Albuquerque, New Mexico, served as the backdrop for a Regional Training Workshop November 8-9. As this event was being planned, New Mexico did not have a state AgrAbility project. However, they were recently awarded an AgrAbility grant.
A group of 40-plus professionals in occupational therapy, physical therapy, assistive technology, vocational rehabilitation and social work, gathered to network and learn about AgrAbility, the link between OT and AgrAbility, lighting, adaptive tools and technology, and urban and microscale farming.

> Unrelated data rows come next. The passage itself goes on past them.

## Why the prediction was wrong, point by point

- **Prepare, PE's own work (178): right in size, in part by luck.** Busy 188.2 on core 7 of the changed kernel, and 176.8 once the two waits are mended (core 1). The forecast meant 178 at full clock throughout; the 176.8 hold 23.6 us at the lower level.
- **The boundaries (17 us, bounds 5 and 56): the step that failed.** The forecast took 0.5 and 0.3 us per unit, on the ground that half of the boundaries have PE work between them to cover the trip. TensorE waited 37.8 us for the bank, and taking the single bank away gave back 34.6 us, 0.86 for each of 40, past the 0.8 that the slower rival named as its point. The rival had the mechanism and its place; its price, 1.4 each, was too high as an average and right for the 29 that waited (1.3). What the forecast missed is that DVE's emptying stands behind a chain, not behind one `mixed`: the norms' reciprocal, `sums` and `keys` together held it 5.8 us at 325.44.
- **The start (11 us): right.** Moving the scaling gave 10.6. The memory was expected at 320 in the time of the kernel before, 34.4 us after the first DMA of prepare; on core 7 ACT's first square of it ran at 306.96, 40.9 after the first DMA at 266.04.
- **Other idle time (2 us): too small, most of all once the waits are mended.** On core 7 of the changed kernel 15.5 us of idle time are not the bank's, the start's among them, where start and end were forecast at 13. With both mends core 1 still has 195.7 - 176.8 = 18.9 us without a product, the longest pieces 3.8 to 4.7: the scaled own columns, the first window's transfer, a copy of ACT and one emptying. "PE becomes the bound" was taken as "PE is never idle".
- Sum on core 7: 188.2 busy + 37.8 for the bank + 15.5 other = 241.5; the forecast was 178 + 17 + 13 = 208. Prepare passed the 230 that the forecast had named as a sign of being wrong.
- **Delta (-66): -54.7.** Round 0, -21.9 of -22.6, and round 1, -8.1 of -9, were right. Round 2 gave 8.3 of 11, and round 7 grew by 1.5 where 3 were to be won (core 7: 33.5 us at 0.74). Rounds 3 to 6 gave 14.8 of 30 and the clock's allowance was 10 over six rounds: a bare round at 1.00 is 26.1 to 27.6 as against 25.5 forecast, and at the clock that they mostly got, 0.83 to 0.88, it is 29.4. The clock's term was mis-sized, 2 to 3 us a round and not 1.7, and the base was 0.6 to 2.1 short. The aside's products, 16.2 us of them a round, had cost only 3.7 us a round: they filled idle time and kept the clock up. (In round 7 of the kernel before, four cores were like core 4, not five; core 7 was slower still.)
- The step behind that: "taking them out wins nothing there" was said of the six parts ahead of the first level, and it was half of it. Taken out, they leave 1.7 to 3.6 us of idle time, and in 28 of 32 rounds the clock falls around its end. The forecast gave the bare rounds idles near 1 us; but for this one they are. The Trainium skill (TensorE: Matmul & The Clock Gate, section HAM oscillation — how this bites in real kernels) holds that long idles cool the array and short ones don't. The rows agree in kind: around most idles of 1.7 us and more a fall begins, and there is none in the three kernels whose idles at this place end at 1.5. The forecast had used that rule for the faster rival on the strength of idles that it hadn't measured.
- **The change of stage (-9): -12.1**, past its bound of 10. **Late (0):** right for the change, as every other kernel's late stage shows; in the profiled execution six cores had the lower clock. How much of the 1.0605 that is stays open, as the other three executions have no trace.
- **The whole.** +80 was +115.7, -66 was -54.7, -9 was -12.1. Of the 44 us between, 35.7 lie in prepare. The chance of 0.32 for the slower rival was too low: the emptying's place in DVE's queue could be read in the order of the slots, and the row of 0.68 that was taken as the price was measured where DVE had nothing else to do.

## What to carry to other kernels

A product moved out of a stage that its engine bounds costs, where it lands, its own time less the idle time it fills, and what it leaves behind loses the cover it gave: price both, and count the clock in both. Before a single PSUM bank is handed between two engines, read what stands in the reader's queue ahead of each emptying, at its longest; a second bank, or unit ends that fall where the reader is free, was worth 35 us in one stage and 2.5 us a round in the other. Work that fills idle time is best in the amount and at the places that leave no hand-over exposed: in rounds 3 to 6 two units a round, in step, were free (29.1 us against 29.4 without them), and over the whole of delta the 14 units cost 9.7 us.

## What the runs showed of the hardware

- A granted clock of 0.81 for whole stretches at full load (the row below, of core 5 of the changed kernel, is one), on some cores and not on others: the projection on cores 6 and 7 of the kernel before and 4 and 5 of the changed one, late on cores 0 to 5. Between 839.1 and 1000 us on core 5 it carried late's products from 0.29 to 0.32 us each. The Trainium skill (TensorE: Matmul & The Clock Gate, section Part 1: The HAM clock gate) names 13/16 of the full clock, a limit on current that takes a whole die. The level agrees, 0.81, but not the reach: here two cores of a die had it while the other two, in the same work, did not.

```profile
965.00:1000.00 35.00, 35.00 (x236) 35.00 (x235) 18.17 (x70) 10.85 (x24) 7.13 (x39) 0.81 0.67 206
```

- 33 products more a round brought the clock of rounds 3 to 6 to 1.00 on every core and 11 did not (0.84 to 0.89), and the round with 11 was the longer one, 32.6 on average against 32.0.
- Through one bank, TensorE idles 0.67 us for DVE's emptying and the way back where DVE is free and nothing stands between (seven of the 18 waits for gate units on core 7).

A day of conference sessions was followed by tours of Mandy's Farm and the Gutierrez-Hubbell House. Mandy's Farm serves individuals with intellectual and developmental disabilities, providing opportunities for gardening, animal care, therapeutic riding, and affiliated business enterprises such as marketing garden goods, alpaca wool, and manure. Mandy's Farm will be a nonprofit partner in the New Mexico AgrAbility Project. The Gutierrez-Hubble House is a joint venture between Bernalillo County Open Space and Hubbell House Alliance. Using reclaimed lands in the city, individuals apply for a training program in which they learn how to work the land and grow appropriate crops. Graduates are able to take on a plot in their second year, developing their own business enterprise. Many participants in the program are coming from incarceration, drug treatment, social services, or other programs.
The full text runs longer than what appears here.